Cos’è il silenzio? È solo assenza di suono o ci può essere silenzio anche nella confusione più totale? Forse sta a noi trovare un po’ di silenzio (per poterci capire), come un angolo riparato nel bel mezzo di una grandinata estiva.

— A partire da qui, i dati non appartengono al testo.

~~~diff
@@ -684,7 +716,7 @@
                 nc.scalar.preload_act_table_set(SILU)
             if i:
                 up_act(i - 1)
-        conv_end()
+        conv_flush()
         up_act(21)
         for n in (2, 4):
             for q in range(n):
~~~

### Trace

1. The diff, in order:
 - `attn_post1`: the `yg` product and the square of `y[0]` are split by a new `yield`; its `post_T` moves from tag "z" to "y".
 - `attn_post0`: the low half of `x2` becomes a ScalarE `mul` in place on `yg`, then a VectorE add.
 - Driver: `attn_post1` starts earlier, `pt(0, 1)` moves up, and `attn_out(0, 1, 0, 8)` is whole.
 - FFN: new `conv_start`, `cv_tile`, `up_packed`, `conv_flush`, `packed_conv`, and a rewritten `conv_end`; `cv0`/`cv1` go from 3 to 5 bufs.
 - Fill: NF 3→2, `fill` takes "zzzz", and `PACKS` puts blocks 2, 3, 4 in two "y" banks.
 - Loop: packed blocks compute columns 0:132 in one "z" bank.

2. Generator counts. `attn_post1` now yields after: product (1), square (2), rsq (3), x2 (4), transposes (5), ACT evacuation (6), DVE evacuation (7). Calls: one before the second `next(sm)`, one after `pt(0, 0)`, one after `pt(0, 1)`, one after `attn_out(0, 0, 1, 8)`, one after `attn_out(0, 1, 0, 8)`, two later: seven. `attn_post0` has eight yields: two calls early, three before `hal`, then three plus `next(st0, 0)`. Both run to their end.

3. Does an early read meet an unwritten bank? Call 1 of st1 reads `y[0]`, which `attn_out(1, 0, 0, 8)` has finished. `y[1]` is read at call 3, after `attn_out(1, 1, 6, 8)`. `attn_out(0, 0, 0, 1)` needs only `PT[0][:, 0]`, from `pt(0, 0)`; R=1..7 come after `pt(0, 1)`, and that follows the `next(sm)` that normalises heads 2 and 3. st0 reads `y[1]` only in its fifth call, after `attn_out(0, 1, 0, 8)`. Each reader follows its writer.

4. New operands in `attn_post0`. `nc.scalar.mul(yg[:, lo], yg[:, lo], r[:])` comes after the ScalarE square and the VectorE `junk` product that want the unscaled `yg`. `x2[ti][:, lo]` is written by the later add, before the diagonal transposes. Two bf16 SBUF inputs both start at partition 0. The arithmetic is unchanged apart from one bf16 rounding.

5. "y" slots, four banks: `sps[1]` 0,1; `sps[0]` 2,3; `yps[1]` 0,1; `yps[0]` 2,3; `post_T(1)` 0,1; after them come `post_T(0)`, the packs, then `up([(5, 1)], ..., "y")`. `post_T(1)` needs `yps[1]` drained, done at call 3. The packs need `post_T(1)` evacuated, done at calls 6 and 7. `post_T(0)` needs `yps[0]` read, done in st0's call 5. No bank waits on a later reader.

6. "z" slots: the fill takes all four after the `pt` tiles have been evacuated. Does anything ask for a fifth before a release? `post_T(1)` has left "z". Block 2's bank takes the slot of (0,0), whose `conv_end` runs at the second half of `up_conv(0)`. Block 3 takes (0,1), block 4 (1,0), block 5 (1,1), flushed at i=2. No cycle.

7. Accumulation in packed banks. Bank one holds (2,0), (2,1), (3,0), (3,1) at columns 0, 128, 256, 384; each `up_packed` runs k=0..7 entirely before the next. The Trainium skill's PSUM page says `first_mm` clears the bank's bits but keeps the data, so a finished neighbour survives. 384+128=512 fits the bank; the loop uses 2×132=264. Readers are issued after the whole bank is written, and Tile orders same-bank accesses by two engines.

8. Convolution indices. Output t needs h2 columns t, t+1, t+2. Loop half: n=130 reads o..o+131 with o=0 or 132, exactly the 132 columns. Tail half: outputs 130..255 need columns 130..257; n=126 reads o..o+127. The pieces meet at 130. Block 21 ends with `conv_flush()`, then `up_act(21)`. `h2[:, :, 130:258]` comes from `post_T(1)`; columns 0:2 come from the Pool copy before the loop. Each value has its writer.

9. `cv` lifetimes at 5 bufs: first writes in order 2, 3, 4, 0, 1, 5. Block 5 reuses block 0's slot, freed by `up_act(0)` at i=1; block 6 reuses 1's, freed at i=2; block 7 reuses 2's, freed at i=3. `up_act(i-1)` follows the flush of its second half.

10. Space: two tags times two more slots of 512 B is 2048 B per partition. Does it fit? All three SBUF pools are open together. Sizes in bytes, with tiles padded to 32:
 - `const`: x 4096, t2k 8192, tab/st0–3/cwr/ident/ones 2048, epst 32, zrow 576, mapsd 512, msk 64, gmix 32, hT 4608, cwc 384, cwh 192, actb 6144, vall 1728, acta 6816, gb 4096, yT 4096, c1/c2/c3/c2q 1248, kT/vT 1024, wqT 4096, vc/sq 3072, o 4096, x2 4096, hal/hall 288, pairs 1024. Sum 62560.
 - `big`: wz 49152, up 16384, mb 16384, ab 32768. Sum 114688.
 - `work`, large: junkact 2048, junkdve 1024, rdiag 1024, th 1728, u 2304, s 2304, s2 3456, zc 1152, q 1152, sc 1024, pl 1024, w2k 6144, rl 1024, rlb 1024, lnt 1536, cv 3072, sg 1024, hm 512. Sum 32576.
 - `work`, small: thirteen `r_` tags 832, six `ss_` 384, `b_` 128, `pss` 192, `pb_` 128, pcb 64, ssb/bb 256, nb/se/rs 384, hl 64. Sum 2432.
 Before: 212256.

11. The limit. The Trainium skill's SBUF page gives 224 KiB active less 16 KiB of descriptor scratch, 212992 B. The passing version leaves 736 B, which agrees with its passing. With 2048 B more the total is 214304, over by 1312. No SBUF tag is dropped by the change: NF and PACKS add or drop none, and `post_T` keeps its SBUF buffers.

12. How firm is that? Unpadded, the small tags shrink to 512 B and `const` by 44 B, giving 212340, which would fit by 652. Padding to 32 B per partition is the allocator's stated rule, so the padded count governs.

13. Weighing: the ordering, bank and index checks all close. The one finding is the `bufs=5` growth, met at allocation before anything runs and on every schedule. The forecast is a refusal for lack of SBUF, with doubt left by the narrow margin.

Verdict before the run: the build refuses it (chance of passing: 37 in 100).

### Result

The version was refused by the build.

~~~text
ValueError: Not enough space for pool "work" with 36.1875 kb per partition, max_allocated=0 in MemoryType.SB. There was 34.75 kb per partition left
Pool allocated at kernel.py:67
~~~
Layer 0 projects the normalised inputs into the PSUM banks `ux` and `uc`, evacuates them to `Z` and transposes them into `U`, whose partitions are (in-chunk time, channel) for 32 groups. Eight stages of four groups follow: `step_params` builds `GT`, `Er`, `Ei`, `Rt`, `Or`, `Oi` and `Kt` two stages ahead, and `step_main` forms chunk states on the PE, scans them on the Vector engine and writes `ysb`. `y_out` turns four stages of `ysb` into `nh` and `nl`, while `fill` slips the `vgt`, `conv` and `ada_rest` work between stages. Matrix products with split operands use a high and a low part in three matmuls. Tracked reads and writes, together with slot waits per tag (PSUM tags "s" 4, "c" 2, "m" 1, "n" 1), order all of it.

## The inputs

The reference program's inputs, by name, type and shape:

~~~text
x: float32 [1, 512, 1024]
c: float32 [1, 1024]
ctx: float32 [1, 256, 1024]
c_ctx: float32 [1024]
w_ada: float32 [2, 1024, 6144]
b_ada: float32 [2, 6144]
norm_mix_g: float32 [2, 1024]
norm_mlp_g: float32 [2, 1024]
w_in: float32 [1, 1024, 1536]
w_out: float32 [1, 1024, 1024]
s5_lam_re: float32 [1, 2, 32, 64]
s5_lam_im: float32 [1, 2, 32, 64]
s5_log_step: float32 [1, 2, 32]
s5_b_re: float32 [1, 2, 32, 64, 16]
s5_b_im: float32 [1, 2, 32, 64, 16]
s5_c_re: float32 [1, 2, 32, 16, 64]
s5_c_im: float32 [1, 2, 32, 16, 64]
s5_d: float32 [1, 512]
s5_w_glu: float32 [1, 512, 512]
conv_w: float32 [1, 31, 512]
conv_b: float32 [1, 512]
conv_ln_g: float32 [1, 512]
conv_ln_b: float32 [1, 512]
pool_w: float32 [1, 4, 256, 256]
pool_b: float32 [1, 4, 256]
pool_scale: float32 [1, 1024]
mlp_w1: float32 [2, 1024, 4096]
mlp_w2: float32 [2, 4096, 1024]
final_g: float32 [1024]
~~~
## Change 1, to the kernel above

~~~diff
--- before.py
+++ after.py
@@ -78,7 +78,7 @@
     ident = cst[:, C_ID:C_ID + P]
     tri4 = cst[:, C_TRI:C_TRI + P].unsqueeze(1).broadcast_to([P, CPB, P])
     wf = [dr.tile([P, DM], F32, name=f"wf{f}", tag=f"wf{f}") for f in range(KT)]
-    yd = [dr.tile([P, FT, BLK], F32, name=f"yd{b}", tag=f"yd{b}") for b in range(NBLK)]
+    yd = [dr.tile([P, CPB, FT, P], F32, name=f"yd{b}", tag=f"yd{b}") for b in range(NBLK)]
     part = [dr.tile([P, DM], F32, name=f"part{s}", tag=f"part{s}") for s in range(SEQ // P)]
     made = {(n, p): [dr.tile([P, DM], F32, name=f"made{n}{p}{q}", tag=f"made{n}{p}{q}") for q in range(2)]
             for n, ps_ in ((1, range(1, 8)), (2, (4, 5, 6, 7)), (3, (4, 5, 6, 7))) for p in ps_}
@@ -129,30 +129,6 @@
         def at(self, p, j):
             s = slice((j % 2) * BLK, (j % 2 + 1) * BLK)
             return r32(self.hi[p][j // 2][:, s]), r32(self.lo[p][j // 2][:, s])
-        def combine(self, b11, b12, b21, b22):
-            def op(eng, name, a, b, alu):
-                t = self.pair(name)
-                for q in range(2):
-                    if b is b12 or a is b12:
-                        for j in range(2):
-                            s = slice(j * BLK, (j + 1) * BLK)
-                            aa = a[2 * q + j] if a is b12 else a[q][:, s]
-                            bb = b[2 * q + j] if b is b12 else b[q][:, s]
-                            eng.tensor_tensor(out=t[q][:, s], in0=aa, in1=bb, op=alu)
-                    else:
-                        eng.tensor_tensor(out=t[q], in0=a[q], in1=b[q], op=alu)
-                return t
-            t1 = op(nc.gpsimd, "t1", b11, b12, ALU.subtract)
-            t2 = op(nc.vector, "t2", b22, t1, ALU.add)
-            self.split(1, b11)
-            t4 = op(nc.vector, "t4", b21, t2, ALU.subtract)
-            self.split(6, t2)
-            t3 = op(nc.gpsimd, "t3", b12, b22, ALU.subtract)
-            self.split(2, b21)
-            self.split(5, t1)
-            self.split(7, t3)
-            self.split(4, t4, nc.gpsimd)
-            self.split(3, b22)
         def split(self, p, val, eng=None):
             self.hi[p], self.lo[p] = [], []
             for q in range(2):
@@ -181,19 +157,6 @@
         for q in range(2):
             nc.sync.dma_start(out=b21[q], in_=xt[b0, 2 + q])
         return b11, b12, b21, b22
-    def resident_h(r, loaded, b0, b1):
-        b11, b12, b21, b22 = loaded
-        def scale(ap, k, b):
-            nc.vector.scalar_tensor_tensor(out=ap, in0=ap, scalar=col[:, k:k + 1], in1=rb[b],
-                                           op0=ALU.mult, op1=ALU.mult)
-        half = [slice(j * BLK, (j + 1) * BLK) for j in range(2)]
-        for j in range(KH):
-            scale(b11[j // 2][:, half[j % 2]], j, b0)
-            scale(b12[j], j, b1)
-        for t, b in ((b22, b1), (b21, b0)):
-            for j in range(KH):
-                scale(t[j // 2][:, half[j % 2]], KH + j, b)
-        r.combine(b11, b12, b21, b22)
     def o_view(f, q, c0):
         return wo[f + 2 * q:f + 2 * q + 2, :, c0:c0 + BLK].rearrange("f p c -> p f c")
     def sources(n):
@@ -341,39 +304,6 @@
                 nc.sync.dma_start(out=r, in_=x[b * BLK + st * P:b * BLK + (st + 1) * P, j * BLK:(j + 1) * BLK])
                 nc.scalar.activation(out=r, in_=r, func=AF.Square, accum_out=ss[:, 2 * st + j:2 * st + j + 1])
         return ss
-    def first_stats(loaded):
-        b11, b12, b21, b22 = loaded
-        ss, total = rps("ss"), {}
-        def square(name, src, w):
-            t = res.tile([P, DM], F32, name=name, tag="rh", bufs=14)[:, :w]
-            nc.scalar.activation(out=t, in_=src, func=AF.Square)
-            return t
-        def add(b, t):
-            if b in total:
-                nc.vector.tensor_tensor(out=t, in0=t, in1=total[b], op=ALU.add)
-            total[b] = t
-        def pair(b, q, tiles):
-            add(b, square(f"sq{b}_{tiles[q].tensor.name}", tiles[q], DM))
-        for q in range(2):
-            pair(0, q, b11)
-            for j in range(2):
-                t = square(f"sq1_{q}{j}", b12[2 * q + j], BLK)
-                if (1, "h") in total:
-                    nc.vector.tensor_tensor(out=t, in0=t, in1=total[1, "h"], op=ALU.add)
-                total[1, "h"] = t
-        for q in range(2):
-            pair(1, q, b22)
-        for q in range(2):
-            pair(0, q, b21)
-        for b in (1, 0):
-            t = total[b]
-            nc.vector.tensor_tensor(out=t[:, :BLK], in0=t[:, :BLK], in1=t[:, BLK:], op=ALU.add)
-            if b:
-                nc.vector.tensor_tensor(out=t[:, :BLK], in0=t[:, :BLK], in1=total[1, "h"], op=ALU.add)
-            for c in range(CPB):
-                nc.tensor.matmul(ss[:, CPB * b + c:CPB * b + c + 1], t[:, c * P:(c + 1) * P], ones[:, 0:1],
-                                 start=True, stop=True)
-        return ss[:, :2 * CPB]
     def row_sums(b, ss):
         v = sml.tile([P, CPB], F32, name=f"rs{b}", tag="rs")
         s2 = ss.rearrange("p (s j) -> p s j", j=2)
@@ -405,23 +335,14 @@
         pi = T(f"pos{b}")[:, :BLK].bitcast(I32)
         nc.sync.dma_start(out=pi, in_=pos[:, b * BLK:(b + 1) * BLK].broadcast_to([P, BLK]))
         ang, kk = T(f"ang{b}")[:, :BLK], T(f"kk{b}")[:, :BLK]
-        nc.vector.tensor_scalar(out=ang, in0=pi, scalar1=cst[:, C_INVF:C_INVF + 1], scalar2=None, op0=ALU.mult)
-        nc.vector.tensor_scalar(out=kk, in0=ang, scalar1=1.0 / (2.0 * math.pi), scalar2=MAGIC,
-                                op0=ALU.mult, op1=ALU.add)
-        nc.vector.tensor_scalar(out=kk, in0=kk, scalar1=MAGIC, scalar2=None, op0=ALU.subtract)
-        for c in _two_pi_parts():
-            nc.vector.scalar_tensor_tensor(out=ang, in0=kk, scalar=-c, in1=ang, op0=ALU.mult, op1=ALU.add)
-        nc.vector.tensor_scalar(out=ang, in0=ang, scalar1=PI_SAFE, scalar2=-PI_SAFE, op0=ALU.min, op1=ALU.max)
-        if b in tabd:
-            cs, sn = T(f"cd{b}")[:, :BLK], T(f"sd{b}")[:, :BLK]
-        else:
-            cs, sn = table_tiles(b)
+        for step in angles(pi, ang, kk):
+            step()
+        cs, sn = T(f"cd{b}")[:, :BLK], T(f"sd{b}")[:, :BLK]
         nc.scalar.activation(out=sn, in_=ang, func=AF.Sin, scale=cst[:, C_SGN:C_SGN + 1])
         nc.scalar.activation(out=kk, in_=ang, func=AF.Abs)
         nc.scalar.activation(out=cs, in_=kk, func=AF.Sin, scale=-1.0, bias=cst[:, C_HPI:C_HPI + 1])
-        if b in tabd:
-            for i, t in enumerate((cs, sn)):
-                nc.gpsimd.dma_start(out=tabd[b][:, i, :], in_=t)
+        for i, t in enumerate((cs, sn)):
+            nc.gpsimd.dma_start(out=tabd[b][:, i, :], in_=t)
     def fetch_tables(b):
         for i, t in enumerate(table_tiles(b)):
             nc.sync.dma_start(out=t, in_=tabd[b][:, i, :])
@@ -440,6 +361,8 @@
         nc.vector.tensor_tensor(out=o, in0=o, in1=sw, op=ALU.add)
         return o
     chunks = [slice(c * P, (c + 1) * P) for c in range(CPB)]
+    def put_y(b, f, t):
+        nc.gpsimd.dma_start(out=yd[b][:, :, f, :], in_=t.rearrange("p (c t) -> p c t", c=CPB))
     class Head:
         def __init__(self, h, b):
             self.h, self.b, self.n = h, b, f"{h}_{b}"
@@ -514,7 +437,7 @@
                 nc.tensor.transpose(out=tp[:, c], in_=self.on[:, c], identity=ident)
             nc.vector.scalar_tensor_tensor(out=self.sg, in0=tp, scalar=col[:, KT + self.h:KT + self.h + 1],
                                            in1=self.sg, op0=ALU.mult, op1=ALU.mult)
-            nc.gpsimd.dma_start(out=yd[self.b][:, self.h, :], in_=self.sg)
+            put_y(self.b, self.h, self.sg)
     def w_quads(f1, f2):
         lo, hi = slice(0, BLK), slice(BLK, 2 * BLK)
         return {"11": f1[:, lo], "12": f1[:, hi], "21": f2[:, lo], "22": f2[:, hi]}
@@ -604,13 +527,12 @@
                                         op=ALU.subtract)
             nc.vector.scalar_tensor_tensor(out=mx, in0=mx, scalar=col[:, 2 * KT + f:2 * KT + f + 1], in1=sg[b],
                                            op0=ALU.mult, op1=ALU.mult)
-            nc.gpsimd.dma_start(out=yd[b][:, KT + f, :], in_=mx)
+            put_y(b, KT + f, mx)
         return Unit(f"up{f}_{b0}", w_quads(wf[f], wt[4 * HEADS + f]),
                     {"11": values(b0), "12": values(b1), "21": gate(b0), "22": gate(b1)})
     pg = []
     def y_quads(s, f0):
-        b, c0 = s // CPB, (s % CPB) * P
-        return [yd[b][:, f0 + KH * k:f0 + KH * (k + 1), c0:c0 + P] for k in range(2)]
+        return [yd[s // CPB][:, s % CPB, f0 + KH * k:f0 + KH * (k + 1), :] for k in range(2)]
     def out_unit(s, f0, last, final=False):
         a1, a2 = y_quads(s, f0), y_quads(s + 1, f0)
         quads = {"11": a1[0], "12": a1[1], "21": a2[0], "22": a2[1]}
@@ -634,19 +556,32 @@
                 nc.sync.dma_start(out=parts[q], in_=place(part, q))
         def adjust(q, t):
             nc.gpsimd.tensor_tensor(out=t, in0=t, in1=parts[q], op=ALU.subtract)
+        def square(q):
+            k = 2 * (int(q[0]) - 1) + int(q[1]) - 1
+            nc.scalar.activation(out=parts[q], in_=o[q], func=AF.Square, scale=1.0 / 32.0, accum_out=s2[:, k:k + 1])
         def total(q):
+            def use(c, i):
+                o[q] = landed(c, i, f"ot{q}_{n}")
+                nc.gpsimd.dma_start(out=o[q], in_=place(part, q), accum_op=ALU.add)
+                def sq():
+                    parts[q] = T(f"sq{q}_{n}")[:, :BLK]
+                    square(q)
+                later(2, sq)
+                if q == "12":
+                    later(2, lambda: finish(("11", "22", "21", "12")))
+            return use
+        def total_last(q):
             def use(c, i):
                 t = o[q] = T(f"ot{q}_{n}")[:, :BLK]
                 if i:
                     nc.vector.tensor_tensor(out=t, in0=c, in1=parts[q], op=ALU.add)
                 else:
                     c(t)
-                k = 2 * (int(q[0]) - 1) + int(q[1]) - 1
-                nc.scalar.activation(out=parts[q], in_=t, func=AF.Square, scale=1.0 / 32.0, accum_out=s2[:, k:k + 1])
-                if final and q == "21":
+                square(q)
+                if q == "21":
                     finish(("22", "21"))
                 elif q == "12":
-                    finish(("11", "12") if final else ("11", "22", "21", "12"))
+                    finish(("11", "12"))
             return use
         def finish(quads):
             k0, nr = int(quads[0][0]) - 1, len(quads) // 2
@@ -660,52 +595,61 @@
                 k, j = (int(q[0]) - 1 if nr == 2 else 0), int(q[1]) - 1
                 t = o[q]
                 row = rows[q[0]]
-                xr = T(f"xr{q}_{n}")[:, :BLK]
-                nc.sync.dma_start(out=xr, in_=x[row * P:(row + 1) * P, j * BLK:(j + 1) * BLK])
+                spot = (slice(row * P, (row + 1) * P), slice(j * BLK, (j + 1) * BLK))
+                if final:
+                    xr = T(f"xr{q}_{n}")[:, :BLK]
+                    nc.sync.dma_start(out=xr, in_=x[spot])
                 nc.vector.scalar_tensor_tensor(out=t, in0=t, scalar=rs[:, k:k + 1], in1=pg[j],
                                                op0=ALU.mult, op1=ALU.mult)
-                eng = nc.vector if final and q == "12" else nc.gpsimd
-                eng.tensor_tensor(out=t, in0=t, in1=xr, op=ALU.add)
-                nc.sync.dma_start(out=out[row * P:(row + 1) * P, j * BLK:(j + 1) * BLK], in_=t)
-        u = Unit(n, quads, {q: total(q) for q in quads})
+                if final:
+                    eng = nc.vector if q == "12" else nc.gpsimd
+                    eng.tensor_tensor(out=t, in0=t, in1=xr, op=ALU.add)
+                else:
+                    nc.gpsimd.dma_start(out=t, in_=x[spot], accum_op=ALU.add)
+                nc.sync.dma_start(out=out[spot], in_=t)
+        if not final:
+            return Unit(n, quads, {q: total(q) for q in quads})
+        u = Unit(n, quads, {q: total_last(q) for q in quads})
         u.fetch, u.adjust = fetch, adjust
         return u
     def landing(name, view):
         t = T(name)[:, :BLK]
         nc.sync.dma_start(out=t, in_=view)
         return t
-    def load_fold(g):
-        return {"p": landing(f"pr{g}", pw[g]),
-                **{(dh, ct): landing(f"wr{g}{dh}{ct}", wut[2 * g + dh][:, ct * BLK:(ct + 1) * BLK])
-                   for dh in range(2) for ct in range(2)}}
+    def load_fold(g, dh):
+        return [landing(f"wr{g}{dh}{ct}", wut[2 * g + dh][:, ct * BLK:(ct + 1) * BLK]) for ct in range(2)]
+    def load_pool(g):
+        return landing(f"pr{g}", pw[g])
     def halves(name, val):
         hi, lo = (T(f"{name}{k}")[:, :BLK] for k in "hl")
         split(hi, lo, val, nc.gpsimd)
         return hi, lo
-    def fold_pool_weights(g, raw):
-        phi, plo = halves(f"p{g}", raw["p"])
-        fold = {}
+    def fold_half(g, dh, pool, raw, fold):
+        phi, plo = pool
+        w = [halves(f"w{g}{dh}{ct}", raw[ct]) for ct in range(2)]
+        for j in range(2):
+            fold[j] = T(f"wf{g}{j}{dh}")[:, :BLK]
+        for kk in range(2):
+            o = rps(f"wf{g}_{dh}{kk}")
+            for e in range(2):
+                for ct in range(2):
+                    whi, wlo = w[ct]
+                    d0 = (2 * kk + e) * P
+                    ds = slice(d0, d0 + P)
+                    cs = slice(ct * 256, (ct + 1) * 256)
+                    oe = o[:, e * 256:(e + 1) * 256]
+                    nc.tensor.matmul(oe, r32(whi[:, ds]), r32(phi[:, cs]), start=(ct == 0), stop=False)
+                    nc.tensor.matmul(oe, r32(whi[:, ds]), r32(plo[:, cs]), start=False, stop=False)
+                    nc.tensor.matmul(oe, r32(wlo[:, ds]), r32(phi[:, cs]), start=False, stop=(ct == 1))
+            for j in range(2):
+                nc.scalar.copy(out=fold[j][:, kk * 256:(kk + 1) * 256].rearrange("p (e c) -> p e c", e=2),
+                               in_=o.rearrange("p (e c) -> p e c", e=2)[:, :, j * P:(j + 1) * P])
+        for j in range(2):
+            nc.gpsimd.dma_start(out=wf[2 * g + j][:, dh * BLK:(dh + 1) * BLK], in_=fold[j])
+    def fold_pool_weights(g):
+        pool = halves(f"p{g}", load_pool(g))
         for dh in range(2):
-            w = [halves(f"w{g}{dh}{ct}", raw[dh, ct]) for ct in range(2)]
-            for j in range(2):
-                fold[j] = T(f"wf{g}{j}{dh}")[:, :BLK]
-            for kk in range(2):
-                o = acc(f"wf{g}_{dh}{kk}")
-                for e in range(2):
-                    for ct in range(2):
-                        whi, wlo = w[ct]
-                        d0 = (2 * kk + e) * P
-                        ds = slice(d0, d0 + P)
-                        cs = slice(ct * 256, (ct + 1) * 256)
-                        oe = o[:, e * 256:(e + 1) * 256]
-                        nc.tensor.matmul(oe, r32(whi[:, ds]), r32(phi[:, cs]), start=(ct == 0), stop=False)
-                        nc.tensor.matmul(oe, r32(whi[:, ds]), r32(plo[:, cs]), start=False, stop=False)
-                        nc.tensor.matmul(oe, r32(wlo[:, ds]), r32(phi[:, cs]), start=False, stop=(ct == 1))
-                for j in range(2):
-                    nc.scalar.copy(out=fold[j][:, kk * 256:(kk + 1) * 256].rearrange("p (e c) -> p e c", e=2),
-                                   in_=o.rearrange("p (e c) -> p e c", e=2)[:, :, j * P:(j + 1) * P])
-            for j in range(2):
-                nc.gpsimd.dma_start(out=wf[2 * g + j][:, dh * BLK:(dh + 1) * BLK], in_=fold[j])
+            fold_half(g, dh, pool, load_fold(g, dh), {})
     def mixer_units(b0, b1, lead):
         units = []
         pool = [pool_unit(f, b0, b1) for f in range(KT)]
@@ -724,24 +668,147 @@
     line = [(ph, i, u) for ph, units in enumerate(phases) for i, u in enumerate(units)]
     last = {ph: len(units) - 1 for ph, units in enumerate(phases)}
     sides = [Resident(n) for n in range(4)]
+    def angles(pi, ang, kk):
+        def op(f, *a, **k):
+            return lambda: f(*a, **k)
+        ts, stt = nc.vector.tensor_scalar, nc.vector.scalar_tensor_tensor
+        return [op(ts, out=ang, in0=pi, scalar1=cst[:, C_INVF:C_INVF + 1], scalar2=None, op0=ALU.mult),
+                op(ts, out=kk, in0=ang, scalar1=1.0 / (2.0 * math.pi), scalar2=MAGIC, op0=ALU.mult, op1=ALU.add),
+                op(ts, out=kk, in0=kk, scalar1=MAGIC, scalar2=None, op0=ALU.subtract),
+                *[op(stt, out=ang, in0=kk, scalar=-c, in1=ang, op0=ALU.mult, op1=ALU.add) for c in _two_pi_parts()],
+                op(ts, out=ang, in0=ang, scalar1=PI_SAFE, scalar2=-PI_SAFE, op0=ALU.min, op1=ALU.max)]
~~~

Silenzio come rifugio. O come diverso modo di comunicare. E poi c’è quel silenzio triste: quando non troviamo più la voglia di parlare… che non arrivi mai quel silenzio!

 

Il silenzio

Ascolta, figlio, il silenzio.
È un silenzio ondulato,
un silenzio,
dove scivolano valli ed echi
e che inclina le fronti
al suolo.

Federico Garcia Lorca, da Poema del Cante Jondo, 1921, traduzione di Carlo Bo.

 

Silenzio:
graffia la pietra
la voce delle cicale

Matsuo Bashō, da Il fiore della poesia giapponese da Bashō all’Ottocento, traduzione di Elena Dal Pra, Mondadori.

 

Parla per me, silenzio

Oggi non era un giorno di parole,
con mire di poesie e di discorsi,
né c’era strada che fosse la nostra.
A definirci bastava solo un atto,
e visto che a parole non mi salvo,
parla per me, silenzio, ch’io non posso.

***

Com’è fondo il silenzio

Com’è fondo il silenzio tra le stelle.
Non un suon di parola si propaga,
né cinguettio di favolosi uccelli.
Ma là, tra quelle stelle, dove siamo
un astro rinnovato, là si sente
quell’intimo rumor che apre le rose.

poesie di  José Saramago,  da Le poesie possibili, in Poesie, Einaudi, traduzione di Fernanda Toriello.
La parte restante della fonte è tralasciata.